Prolific filmmaker Philip Brocklehurst is back with another experimental short film, combining erotica, gel lighting expressionism, and torture porn. This is our review of Feel.
The short film opens with a man all alone lying on his back in bed and he is completely naked. The camera lingers on his body and genitalia and sweeps upwards towards his head then focuses completely on his face. There seems to be no emotion being shown in these close-ups; no expressions, no feelings, the man is just lying there. What does he want? What is he after? We aren’t sure? Then he cries out ‘I want to Feel’ as he slowly begins to masturbate and, from these opening moments, we realise that this person is completely desperate – desperate to feel something, desperate to feel anything.
Brocklehurst’s short film is a surreal experience. It’s a throwback to the old expressionist films of the golden age when the images of reality were distorted in order to make them expressive of the director’s inner feelings and ideas. Expressionist art tends to be emotional and sometimes even mystical, the colour scheme used in ‘Feel’ is highly intense and non-naturalistic with the lighting design mainly being a deep dark blue then later becoming a deep dark red. The use of props and masks threaten to turn surrealism more towards the absurdist but luckily the film isn’t long enough for this effect to become a negative.
When suddenly the man inflicts a shockingly intimate pain onto himself, it is possible to refer to the scene as torture porn. Sadomasochistic it certainly is but porn is entirely in the mind of the beholder. Will audience members find this short erotic? That is hard to imagine as it is extreme but in a deliberate way.
Brocklehurst, whose films have always had an edge about them, is driven to confront and shake his audience. Similar to Lars Von Trier, Werner Herzog, and even Bunuel. He does this with sex, pain, boredom and bizarre stylistic experiments that don’t always work but keep his films interesting. We are at least convinced that we are watching the film he intended us to see and not one that has been watered down by any classification board or fearful studio executive.

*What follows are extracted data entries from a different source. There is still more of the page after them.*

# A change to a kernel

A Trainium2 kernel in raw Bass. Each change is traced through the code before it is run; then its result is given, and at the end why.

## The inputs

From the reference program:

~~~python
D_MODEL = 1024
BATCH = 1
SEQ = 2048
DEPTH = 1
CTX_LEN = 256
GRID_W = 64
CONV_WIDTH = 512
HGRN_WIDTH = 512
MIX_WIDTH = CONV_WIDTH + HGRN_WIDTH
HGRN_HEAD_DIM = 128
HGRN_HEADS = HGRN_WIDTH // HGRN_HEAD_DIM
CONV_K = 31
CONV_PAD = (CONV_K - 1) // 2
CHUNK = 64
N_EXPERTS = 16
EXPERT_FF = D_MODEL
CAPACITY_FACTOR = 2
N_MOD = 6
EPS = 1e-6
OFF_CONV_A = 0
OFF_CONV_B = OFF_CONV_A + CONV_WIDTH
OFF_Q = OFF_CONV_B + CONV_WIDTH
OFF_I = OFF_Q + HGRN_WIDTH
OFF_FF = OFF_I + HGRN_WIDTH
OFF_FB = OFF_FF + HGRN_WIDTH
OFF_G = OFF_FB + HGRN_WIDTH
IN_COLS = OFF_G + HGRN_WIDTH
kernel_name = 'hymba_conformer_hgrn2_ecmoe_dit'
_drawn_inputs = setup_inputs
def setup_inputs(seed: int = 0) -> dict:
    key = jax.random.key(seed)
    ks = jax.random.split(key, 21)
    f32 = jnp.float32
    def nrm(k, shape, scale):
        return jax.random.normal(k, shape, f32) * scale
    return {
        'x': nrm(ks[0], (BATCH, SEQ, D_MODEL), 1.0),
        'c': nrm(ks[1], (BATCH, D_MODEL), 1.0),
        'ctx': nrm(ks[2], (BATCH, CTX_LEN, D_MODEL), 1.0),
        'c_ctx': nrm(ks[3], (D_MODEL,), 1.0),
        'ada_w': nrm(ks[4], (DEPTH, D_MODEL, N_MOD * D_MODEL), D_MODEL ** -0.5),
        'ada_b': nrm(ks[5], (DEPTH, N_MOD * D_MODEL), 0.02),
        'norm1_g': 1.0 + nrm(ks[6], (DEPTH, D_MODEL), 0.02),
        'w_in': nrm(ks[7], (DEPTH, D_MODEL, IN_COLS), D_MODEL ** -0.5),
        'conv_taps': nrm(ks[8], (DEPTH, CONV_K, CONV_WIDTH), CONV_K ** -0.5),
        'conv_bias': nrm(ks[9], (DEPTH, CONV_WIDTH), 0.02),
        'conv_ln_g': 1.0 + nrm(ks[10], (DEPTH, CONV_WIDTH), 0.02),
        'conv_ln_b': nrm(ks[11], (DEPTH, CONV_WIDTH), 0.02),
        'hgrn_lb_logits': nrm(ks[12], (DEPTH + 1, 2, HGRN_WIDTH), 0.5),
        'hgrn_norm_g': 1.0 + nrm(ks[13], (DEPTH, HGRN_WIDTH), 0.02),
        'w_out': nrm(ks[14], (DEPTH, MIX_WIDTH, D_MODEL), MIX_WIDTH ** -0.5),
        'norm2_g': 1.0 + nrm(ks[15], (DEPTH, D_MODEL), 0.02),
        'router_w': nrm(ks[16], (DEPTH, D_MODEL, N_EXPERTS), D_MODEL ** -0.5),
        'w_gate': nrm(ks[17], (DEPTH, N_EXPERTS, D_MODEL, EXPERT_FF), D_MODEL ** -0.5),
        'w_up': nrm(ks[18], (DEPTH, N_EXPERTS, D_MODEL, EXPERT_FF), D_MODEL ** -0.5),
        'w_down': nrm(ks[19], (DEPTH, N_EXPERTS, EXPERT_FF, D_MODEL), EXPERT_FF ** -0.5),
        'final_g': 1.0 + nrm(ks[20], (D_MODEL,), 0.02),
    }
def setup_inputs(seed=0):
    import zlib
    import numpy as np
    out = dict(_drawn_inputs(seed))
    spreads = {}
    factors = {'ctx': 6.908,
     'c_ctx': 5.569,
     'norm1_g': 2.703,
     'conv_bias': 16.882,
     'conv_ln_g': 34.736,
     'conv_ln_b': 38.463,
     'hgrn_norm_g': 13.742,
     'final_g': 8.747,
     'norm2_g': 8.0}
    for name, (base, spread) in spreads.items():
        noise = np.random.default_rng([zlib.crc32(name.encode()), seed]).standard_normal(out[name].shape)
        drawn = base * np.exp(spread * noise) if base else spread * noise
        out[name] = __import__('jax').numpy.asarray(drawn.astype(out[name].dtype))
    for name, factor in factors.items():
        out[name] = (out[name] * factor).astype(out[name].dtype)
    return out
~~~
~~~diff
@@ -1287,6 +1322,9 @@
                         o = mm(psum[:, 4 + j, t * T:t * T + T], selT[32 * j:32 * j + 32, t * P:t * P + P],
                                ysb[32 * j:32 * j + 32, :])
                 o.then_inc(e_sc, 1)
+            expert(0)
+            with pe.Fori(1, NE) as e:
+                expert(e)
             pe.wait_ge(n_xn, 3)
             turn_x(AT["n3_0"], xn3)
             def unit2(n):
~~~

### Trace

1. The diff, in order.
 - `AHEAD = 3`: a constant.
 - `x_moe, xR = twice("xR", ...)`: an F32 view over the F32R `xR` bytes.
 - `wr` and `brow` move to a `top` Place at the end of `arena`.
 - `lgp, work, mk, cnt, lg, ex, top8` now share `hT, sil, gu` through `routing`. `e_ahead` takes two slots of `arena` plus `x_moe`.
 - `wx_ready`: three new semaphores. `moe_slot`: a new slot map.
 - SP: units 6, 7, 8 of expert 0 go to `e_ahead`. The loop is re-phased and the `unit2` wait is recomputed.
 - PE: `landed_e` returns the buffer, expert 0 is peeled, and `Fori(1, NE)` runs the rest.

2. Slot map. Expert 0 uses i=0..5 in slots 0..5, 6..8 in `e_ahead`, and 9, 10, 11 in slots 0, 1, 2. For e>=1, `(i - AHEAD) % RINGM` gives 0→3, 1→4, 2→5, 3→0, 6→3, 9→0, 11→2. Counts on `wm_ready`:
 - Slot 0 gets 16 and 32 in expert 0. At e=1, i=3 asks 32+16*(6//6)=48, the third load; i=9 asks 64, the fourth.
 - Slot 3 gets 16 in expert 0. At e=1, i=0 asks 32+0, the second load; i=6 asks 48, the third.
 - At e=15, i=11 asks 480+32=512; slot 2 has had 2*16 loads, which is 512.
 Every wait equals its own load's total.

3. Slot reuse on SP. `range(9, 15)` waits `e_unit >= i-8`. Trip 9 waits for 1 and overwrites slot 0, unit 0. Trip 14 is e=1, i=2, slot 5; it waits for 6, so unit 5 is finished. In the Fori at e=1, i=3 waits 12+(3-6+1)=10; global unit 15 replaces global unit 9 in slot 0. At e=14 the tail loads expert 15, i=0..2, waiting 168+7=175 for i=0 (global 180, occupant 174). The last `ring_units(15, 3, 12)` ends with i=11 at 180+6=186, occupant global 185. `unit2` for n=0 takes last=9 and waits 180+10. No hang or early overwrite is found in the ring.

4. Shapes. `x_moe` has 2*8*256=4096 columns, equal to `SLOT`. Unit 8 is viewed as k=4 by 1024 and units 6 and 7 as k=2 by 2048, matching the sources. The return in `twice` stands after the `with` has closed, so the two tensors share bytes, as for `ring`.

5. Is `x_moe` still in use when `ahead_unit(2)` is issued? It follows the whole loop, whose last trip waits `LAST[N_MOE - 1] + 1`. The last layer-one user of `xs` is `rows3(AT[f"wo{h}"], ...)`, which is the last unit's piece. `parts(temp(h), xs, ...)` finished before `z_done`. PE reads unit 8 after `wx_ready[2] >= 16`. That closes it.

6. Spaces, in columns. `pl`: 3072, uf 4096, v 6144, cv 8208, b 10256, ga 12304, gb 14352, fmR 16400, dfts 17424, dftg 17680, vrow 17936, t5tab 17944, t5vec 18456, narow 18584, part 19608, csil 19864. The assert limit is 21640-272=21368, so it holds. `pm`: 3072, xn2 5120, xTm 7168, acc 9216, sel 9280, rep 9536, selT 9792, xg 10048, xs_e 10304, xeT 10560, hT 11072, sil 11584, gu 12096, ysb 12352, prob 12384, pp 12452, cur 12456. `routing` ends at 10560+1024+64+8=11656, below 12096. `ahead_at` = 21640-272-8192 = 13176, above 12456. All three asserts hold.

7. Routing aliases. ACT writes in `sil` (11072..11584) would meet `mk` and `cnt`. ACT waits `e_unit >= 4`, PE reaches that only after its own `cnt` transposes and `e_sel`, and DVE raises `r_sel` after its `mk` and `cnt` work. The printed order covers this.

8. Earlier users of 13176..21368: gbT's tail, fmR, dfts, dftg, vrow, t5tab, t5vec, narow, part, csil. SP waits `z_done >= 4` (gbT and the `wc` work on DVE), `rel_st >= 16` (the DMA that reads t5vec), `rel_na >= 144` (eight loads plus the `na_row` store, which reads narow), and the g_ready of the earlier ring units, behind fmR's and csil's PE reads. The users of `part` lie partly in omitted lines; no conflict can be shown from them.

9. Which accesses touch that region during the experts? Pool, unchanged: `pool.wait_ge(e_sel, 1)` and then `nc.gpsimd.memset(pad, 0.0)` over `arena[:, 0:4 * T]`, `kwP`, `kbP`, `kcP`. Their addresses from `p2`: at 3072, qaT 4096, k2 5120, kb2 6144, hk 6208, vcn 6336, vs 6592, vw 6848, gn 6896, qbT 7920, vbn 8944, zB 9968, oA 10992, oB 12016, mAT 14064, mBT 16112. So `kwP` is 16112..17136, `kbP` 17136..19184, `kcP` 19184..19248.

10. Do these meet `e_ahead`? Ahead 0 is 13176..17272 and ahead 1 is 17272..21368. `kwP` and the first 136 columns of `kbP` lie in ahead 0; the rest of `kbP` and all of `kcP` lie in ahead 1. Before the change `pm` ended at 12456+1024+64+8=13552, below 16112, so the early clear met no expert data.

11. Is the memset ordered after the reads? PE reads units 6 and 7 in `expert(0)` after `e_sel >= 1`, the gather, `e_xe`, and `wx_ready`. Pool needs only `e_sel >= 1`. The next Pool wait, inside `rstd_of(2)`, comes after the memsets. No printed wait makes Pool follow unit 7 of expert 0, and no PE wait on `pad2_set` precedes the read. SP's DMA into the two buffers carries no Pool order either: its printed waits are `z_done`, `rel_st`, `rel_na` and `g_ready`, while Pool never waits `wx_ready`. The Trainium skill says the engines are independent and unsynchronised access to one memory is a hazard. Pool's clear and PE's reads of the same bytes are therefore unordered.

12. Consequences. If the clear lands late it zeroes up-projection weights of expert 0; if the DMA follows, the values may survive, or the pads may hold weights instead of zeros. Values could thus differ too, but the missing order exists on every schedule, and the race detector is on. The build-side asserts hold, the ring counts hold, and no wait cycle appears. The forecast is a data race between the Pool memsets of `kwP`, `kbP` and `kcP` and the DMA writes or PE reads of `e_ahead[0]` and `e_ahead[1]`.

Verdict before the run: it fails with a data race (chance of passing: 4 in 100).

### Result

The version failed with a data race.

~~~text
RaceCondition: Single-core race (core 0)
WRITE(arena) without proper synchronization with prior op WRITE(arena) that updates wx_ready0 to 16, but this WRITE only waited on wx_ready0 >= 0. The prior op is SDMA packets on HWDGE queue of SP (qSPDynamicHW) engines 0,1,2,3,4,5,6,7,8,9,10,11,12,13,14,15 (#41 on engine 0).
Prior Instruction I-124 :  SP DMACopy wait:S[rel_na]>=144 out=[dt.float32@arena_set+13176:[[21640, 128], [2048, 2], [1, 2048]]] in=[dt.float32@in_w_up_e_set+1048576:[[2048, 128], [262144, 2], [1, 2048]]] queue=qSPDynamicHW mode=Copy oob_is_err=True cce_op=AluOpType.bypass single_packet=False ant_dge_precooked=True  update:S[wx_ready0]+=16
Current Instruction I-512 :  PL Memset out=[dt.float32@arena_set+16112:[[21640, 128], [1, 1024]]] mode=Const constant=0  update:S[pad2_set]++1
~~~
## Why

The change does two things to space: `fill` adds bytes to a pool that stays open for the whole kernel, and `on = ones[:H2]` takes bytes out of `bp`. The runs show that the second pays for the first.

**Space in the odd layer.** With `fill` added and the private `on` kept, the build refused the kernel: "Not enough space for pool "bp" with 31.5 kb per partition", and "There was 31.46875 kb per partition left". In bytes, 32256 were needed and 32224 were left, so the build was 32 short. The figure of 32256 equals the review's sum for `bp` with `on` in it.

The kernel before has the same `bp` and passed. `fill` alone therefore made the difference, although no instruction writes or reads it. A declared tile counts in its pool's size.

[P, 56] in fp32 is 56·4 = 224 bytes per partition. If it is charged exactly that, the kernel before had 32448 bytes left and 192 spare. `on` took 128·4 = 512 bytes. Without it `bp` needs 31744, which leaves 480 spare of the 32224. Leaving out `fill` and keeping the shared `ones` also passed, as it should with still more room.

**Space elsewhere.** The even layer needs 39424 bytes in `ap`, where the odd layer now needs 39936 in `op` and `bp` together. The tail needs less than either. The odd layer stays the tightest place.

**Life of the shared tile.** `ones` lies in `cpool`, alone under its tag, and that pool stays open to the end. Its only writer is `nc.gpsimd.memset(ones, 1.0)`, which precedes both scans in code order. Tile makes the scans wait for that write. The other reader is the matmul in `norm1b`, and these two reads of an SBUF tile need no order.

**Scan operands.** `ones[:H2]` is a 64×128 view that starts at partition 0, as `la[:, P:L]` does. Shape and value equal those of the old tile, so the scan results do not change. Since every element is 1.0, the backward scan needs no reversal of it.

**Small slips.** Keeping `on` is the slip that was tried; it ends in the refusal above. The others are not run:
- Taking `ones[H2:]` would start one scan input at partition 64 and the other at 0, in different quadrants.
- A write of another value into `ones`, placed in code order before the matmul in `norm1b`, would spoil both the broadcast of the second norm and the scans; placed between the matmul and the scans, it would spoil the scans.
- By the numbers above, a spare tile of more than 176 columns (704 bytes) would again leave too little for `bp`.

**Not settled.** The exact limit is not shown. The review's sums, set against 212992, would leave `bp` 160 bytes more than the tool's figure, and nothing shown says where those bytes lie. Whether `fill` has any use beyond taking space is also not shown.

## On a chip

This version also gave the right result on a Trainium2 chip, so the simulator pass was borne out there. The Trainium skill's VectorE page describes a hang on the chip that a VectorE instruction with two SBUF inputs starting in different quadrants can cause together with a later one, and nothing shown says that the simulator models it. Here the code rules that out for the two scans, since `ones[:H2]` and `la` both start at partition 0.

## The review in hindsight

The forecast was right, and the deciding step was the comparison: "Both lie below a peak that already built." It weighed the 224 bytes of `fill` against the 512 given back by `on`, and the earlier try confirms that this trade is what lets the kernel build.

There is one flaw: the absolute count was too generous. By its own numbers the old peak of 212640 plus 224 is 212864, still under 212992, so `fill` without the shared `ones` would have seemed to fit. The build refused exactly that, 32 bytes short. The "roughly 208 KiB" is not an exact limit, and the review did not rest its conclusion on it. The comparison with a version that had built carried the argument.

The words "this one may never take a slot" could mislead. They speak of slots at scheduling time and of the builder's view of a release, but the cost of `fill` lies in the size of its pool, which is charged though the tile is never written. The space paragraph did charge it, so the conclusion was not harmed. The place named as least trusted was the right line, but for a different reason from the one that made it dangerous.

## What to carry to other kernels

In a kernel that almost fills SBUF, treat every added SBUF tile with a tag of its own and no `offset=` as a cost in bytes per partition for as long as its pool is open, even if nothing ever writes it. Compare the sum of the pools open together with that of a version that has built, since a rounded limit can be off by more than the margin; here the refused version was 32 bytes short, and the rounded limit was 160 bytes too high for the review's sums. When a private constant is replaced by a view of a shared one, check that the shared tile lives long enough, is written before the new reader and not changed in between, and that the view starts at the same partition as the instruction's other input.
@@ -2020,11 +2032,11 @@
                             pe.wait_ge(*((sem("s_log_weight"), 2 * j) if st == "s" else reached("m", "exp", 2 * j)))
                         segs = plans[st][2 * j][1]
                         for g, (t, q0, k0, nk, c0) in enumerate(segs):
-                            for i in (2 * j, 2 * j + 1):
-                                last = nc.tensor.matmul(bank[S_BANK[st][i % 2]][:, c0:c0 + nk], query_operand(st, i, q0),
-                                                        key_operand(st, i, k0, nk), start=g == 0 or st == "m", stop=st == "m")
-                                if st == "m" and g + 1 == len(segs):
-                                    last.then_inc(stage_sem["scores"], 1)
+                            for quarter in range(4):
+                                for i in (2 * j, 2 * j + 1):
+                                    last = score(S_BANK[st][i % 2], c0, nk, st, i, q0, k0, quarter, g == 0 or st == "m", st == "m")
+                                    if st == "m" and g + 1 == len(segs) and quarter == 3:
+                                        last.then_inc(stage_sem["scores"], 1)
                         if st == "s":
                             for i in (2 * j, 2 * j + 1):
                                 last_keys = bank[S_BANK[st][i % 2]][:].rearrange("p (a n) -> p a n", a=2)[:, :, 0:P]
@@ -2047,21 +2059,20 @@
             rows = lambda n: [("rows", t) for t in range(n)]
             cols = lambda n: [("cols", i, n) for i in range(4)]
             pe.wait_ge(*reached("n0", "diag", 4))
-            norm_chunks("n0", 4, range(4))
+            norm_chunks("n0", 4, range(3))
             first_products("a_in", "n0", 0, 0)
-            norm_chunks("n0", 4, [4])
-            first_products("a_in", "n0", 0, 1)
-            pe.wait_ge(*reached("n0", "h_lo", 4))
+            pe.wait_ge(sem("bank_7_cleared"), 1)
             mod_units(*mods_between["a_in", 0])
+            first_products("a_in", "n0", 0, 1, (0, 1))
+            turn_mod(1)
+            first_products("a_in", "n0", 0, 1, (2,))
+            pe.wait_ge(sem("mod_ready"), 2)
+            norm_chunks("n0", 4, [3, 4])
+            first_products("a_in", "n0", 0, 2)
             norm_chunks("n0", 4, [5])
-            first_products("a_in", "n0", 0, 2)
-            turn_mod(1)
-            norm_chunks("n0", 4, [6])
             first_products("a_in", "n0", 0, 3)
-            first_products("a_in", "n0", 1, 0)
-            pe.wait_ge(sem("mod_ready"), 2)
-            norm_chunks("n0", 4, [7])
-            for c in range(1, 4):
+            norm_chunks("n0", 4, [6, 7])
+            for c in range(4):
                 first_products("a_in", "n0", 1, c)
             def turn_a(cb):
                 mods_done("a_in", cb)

Brocklehurst says that he wanted the film to feel like a dream which turns into a nightmare, you can see what he is trying to do but he doesn’t quite achieve it. This is mainly due to the lack of camera angles and the lighting choices he makes, however, as a spiritual successor to his earlier short film ‘Alone In The Dark’, Brocklehurst does manage to hit the right notes.
Much like that film, Feel too can be interpreted in different ways. There is symbolism in how emotional and physical detachment can stop someone feeling like their old self or it could be seen more literally about a man who can’t feel any sexual stimulation and is simply chasing a desperate need for gratification. The man is dead inside, so his final desperate act is merely his last chance to finally feel something again.
P.M. Thomas gives a very brave performance as the unfeeling man; it certainly isn’t an easy role. Apparently the knife used in the film was real, so that gives Thomas even more Kudos. Even Tom Cruise would have drawn the line at that.
Brocklehurst’s editing is slightly choppy at certain moments, while the cinematography by Brad Fletcher, considering we are just watching a man lying on a bed, does an adequate job of capturing the eventual emotion on show. However, it is the music by Stephan Ortlepp that stays with you; a dark and foreboding score that remains moody and gloomy throughout the two and a half minute run time. Overall, Feel is not a total success but it does mean that Brocklehurst remains one of the more interesting independent writer/directors on the circuit today.